(TASK DESCRIPTION) Which lines of the data below hold "before"? Copy each of them.

Records from a data collection
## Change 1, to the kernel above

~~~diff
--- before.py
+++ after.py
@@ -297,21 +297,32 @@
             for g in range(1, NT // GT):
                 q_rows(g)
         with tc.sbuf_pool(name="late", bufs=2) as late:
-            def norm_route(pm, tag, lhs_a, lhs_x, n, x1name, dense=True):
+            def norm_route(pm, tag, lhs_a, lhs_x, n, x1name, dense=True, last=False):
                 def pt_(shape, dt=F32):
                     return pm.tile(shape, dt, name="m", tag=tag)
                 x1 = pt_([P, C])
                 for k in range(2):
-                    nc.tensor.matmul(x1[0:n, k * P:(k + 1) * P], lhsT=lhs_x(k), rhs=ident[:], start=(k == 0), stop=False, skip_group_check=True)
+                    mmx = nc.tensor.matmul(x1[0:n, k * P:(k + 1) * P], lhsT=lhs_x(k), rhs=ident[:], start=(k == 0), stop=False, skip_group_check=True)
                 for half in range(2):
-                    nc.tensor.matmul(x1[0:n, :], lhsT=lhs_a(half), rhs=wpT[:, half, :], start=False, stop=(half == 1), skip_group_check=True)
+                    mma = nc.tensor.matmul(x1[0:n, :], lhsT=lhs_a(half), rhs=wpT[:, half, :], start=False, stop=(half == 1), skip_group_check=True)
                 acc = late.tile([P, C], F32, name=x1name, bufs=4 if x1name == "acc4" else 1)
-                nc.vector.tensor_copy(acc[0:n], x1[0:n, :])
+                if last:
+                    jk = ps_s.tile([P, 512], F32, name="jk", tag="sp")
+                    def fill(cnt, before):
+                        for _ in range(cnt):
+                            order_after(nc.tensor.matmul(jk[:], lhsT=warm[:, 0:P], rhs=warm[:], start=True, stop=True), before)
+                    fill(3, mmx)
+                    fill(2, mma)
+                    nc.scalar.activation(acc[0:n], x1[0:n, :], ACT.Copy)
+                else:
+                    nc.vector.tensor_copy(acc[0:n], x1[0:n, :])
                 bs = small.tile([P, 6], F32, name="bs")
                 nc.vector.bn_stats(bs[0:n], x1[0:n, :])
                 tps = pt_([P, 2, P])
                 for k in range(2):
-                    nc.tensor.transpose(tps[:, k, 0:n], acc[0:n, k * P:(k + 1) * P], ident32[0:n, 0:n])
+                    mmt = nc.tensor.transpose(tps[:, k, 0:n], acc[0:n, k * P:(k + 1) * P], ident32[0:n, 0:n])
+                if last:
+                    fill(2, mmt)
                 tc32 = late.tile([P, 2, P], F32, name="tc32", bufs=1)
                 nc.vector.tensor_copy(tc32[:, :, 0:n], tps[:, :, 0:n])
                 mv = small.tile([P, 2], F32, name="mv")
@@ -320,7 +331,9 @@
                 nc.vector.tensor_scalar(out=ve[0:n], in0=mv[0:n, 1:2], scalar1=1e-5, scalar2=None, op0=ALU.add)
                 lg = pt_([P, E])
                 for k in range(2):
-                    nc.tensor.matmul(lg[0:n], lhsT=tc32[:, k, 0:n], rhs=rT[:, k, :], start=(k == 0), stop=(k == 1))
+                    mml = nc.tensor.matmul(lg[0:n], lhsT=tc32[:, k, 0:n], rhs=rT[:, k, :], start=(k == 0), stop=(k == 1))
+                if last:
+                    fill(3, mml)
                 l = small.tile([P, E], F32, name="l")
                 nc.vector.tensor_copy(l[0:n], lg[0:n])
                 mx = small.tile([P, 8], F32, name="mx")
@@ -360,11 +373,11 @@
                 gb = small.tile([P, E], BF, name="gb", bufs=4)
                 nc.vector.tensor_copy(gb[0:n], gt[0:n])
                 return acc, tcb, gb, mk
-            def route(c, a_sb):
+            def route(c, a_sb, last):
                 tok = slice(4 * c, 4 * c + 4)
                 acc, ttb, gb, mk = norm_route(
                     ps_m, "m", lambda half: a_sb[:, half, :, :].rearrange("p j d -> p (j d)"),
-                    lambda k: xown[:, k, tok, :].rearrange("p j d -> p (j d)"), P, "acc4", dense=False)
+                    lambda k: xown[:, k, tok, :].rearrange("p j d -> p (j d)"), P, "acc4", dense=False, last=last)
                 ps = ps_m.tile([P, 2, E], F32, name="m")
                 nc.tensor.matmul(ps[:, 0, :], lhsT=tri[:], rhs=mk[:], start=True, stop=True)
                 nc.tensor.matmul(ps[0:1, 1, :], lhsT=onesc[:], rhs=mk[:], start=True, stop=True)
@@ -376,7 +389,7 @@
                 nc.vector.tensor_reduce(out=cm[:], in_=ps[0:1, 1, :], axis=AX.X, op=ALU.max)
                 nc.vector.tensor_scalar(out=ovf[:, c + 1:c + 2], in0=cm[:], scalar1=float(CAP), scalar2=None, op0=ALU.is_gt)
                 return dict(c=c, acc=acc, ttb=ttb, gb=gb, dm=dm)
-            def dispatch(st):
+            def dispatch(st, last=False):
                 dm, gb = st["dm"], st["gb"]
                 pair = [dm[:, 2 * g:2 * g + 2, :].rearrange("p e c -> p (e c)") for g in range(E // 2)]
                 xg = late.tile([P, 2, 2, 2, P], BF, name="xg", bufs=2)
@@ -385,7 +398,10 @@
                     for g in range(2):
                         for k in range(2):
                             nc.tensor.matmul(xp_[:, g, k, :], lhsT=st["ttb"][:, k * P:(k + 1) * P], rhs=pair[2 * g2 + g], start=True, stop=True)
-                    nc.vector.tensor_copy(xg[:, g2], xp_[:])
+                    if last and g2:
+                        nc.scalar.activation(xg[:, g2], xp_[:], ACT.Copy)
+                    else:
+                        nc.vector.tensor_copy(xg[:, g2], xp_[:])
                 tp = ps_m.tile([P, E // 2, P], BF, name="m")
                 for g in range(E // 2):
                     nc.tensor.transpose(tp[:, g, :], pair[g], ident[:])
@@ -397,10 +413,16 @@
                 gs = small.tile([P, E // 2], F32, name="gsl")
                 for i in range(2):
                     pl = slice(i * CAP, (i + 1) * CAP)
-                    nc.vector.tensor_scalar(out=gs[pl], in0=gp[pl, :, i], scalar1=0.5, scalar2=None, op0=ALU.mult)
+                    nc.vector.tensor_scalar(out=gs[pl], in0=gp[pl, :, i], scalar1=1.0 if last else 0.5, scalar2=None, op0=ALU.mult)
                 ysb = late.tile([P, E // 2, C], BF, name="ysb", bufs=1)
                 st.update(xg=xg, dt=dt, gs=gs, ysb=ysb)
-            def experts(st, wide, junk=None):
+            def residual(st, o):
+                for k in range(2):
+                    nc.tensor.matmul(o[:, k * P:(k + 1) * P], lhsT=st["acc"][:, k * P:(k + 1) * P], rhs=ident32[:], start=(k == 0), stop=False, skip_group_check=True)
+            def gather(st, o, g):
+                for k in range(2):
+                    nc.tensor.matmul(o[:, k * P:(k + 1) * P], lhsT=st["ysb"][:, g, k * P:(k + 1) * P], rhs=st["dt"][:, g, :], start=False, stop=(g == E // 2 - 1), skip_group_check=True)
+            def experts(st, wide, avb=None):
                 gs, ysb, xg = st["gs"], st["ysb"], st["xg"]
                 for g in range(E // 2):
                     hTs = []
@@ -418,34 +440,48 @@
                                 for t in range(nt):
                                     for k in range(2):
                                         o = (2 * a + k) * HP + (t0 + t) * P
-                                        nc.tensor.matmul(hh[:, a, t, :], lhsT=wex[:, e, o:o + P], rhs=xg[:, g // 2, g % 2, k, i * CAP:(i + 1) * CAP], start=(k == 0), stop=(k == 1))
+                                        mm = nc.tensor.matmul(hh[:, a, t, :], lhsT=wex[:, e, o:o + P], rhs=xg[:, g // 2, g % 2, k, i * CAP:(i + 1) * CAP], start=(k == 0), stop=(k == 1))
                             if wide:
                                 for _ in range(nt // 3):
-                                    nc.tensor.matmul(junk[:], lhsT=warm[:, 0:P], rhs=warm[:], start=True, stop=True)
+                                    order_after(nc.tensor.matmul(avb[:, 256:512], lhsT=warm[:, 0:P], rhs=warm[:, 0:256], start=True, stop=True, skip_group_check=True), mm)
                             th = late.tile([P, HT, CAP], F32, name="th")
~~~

(ANSWER TO THE PROBLEM)
--- before.py
+                    def fill(cnt, before):
+                            order_after(nc.tensor.matmul(jk[:], lhsT=warm[:, 0:P], rhs=warm[:], start=True, stop=True), before)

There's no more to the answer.